UPDATE: Fire is has now reached the Los Alamos nuclear facility.

A wildfire crests over the hills above Los Alamos National Laboratory in New Mexico overnight Sunday. The nuclear lab has been forced to close because of the fast-moving fire. (Luis Sa¡nchez Saturno/The New Mexican/Associated Press)

Japan moves “giant step” toward resolving nuclear crisis.

The operator of Japan’s Fukushima nuclear plant moved closer to ending its radiation crisis on Monday with the start of a system to cool damaged reactors that could also help avoid dumping highly contaminated water into the Pacific Ocean.

The move was hailed as “a giant step forward” by Goshi Hosono, an adviser to Prime Minister Naoto Kan.

“This is critical in two aspects,” Hosono told a news conference. “First, the system will solve the problem of contaminated water, which gave all sorts of worries to the world. Second, it will enable stable cooling of reactors.”

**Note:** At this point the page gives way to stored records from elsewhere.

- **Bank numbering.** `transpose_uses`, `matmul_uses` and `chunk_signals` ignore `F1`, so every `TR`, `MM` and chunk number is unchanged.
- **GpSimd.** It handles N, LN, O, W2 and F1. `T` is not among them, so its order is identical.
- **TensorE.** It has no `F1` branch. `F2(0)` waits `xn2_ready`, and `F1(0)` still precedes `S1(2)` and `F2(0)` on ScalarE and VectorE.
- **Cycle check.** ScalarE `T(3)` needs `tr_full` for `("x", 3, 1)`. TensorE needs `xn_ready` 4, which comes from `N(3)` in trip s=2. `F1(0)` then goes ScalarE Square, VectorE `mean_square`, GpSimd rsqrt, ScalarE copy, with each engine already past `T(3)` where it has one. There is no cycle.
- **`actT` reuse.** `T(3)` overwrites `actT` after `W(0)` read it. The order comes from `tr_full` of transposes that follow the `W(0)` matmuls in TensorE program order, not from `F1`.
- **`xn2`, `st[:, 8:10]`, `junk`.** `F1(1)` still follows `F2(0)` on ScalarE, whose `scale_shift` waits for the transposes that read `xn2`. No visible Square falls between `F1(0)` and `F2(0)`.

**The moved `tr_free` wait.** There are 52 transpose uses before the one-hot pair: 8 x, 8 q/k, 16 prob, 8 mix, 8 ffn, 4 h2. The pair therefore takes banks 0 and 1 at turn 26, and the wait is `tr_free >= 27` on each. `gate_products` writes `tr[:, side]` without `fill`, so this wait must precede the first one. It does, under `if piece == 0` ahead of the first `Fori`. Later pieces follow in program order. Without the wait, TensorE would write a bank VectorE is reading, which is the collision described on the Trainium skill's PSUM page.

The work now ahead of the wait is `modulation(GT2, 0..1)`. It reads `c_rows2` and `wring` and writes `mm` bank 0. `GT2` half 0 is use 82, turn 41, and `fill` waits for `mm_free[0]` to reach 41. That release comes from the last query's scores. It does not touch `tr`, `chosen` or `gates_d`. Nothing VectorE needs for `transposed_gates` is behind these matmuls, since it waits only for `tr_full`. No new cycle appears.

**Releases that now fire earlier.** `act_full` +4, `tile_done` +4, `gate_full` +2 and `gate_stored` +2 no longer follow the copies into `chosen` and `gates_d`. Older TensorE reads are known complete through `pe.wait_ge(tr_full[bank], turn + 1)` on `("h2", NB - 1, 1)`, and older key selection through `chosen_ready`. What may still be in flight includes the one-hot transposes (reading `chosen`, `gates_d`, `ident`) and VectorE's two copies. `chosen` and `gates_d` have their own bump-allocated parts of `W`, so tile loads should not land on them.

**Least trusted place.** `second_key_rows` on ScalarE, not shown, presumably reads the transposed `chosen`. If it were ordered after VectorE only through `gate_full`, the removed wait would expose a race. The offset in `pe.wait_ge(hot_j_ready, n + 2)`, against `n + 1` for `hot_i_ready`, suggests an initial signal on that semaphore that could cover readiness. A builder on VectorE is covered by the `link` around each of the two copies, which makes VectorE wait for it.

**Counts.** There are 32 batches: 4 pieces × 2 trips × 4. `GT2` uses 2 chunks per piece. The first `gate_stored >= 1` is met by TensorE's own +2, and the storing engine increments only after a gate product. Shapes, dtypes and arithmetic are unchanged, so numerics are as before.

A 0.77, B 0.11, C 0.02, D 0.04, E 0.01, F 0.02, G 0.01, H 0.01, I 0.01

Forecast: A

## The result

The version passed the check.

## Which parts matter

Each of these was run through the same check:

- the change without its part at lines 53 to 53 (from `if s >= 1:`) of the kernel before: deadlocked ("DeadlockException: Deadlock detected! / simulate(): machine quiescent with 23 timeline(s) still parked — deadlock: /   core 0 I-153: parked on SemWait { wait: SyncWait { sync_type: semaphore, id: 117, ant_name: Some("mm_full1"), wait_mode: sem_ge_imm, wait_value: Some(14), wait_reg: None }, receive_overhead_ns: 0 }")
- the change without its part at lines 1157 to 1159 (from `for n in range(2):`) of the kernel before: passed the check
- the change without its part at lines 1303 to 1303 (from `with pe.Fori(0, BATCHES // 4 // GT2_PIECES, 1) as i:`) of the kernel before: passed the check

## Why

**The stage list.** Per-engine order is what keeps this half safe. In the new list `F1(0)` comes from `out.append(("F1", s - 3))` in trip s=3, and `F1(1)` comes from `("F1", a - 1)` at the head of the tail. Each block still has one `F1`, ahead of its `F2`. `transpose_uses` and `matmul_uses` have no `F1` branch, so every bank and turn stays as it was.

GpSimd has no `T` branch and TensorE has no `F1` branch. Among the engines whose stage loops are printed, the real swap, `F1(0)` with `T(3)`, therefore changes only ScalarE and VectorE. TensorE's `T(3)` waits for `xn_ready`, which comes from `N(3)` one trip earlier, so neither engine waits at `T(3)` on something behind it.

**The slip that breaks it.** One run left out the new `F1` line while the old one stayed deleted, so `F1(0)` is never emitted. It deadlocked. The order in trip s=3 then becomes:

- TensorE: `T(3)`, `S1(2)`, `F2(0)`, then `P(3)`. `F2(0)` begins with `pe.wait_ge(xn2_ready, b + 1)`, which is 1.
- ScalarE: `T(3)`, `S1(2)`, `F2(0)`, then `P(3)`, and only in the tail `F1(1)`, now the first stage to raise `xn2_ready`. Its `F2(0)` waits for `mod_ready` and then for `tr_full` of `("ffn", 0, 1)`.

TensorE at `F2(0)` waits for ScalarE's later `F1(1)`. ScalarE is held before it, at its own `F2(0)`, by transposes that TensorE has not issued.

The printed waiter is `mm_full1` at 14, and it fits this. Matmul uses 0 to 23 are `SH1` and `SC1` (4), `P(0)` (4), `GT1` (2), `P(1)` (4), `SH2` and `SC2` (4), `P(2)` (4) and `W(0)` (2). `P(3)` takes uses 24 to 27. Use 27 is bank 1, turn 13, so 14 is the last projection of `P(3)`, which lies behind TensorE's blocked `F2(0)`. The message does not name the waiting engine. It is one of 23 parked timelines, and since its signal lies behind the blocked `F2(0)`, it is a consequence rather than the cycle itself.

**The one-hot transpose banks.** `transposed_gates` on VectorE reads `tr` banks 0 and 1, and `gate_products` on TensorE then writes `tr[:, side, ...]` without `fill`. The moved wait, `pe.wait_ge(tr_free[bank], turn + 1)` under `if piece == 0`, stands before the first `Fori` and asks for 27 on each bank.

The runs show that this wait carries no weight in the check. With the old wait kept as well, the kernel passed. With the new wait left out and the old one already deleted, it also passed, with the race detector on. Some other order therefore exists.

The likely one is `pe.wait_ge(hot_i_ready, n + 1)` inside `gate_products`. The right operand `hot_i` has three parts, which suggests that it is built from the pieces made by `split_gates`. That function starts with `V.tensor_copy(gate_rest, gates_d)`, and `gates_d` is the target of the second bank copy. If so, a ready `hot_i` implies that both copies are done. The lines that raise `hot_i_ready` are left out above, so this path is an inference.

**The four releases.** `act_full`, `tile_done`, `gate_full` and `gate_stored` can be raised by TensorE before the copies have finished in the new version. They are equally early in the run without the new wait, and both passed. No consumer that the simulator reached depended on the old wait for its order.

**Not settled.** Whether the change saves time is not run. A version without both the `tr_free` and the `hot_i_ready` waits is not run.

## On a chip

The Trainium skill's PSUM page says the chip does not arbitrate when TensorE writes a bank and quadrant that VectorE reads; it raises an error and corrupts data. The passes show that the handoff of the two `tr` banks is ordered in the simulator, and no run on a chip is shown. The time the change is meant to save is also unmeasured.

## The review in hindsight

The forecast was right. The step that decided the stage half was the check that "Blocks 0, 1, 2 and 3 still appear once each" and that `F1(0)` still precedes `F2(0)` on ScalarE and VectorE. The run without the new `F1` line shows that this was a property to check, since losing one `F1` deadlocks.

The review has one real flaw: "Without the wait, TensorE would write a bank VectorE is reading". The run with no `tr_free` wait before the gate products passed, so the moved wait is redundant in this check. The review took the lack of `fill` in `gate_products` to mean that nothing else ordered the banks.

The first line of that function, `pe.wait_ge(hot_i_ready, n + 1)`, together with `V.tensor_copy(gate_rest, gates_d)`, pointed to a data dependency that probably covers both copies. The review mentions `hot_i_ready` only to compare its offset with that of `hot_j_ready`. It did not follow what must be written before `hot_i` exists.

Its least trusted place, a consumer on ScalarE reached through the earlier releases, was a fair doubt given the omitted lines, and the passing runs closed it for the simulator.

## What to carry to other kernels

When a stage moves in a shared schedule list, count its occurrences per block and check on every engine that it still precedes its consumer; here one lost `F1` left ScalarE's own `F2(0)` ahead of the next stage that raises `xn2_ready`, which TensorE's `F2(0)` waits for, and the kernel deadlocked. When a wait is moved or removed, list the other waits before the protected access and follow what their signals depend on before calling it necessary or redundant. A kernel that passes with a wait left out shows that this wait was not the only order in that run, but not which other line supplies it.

Reactors at the plant, on the Pacific coast 240 km (150 miles) north of Tokyo, went into meltdown after the March 11 earthquake and tsunami knocked out their cooling systems.

Plant operator Tokyo Electric Power Co is running out of space to store a huge amount of radioactive water that has accumulated during efforts to cool the reactors. It hopes the new system, which decontaminates water and re-circulates it to reduce reactor temperatures, will help achieve its goal of bringing the plant to stability by next January.

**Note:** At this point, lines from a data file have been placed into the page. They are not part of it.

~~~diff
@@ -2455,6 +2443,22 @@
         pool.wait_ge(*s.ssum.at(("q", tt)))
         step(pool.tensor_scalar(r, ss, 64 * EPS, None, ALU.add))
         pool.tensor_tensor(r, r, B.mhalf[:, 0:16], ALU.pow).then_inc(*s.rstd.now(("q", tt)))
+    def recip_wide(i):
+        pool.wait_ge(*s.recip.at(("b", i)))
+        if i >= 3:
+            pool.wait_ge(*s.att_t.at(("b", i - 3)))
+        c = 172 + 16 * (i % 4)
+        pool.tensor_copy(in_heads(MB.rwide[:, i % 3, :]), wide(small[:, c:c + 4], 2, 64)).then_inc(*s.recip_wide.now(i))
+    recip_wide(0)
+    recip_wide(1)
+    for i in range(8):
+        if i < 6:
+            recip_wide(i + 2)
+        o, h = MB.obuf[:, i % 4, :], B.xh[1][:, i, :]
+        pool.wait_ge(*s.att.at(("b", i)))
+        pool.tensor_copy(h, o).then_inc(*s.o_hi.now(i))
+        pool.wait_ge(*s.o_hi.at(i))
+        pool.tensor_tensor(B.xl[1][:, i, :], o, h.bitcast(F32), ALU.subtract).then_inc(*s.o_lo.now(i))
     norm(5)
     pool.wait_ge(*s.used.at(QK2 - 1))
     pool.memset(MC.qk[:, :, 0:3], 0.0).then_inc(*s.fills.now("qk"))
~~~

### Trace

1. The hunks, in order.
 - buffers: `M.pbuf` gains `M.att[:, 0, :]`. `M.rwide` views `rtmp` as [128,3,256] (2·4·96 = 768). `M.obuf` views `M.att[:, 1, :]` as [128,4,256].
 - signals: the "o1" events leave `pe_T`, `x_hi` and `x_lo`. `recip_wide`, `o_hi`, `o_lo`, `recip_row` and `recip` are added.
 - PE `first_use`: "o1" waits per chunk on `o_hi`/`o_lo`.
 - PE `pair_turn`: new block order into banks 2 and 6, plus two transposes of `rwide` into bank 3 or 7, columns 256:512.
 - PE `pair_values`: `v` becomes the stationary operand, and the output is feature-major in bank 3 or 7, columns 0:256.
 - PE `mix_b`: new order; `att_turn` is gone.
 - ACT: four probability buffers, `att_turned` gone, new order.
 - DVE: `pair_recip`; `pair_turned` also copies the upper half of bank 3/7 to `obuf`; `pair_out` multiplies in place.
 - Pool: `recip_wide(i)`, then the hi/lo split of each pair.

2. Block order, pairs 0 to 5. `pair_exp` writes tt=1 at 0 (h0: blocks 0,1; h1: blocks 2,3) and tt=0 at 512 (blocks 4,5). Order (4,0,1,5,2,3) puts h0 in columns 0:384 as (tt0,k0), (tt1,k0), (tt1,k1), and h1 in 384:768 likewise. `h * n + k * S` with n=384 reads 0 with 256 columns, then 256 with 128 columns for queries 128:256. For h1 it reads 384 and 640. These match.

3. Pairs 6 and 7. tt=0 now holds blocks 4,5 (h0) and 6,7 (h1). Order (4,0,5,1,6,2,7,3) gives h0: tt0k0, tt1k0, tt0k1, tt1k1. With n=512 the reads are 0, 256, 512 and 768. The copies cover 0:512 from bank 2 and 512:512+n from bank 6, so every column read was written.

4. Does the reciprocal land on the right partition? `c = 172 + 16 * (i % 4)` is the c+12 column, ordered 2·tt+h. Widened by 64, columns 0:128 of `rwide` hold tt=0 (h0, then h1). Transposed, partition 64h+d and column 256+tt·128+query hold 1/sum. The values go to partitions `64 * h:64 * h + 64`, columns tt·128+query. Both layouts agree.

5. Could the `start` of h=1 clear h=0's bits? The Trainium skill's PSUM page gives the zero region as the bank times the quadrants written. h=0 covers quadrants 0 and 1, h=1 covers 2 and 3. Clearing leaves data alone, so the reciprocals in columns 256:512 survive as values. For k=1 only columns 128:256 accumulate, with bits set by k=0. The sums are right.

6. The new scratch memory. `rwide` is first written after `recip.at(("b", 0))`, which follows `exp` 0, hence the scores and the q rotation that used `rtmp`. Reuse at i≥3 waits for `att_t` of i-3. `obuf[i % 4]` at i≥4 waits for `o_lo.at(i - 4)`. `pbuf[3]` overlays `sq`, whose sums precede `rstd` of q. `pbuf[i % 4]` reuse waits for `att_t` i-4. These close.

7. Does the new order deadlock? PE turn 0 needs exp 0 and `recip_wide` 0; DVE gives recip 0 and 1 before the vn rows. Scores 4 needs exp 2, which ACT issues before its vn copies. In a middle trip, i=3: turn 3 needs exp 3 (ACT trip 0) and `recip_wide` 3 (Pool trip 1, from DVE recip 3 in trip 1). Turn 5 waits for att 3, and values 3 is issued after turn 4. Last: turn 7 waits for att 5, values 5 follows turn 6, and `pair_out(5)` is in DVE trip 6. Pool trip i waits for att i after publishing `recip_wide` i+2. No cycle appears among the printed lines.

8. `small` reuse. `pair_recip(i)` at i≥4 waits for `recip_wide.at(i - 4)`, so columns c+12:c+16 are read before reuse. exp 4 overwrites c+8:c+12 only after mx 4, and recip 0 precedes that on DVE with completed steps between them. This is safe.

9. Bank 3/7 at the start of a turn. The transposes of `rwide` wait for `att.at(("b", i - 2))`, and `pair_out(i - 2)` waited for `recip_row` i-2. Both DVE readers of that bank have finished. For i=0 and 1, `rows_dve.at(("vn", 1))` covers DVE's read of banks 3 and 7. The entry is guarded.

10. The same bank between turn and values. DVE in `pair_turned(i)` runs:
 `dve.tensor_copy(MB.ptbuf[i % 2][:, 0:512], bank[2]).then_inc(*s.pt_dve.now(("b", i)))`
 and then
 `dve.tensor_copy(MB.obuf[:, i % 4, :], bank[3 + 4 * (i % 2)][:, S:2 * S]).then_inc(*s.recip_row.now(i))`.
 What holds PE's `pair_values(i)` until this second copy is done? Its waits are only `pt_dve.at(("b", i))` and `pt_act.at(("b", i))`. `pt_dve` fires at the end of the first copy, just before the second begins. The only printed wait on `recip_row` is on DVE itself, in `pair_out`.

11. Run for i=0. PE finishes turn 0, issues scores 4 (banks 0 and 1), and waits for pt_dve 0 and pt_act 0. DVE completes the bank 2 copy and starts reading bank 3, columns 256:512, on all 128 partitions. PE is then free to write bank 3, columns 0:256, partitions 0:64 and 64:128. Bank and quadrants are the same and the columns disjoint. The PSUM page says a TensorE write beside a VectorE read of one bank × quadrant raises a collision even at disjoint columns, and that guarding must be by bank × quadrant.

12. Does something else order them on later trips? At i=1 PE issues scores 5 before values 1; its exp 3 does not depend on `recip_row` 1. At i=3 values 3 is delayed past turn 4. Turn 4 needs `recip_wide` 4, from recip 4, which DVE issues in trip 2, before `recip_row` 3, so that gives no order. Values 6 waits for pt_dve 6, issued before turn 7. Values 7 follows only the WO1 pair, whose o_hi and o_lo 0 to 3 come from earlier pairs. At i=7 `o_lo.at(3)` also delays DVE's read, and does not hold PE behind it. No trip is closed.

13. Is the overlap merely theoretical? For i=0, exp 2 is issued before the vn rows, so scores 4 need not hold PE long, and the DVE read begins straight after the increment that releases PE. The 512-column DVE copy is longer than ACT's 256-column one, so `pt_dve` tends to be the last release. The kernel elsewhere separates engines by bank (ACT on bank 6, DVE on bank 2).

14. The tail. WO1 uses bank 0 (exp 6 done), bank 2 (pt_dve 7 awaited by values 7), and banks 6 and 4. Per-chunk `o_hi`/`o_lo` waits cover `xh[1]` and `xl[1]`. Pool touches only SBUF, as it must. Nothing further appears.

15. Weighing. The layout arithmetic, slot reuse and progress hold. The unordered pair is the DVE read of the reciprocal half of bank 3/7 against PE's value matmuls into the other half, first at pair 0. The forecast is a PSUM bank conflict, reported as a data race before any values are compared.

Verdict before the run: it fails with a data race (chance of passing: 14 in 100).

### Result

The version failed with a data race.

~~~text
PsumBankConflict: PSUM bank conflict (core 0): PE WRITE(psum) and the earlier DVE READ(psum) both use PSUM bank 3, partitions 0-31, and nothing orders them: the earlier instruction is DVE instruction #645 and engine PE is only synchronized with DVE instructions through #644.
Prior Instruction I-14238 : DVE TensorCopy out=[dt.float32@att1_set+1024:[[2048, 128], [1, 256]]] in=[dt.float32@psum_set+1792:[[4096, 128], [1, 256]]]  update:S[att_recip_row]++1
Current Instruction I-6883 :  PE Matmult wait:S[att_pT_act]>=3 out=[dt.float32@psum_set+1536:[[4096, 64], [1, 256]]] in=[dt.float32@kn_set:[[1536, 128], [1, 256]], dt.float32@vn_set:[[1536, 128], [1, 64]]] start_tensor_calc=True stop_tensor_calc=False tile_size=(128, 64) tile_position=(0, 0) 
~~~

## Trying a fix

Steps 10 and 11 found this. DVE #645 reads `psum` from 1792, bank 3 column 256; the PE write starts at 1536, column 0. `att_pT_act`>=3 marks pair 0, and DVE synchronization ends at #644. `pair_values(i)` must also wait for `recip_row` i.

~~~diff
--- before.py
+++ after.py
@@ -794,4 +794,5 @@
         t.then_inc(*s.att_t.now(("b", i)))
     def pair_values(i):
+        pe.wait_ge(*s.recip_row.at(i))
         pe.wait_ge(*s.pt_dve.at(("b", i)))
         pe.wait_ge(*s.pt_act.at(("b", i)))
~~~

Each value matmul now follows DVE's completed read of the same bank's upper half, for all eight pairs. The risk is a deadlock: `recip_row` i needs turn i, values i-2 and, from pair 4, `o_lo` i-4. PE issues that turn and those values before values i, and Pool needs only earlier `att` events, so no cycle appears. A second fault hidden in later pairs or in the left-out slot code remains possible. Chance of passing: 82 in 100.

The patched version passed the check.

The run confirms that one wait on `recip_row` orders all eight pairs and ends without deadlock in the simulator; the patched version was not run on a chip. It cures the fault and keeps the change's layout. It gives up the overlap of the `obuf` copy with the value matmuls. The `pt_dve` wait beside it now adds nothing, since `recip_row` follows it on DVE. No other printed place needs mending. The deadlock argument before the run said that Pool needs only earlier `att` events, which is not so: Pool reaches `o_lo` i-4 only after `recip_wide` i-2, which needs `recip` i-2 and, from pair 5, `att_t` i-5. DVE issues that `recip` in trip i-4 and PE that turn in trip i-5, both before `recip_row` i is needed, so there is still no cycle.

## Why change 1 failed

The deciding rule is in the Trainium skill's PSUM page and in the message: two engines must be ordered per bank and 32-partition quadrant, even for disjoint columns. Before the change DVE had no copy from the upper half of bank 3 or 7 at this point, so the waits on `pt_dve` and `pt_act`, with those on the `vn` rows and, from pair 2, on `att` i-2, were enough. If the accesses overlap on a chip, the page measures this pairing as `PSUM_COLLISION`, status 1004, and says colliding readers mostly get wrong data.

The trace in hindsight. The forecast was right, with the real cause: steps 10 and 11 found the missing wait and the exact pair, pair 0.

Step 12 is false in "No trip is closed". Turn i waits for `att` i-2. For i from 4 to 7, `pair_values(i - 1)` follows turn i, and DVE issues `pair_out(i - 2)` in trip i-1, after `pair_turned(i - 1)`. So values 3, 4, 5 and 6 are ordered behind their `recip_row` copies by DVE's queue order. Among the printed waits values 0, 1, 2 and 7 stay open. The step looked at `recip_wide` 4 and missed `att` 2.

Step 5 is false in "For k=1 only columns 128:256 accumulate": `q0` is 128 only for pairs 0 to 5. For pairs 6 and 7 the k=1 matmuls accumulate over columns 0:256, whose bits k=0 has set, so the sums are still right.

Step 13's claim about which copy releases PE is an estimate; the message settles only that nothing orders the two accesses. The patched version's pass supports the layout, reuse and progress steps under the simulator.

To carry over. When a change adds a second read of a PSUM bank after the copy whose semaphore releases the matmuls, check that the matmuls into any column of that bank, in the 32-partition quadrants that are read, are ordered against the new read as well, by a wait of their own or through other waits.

None of this matters if your urine is radioactive.

Newsflash: The radioactive crisis near Fukushima isn’t getting any better.

This has been something we discussed in the last few weeks, but now there are some new disturbing details.

From Japan Times:

More than 3 millisieverts of radiation has been measured in the urine of 15 Fukushima residents of the village of Iitate and the town of Kawamata, confirming internal radiation exposure, it was learned Sunday.

Both are about 30 to 40 km from the Fukushima No. 1 power plant, which has been releasing radioactive material into the environment since the week of March 11, when the quake and tsunami caused core meltdowns.

Meanwhile our Nebraska plant is surrounded by water.

Then again, North Korea would prefer you just starve to death.  Our world is not what I wanted for the future of our children.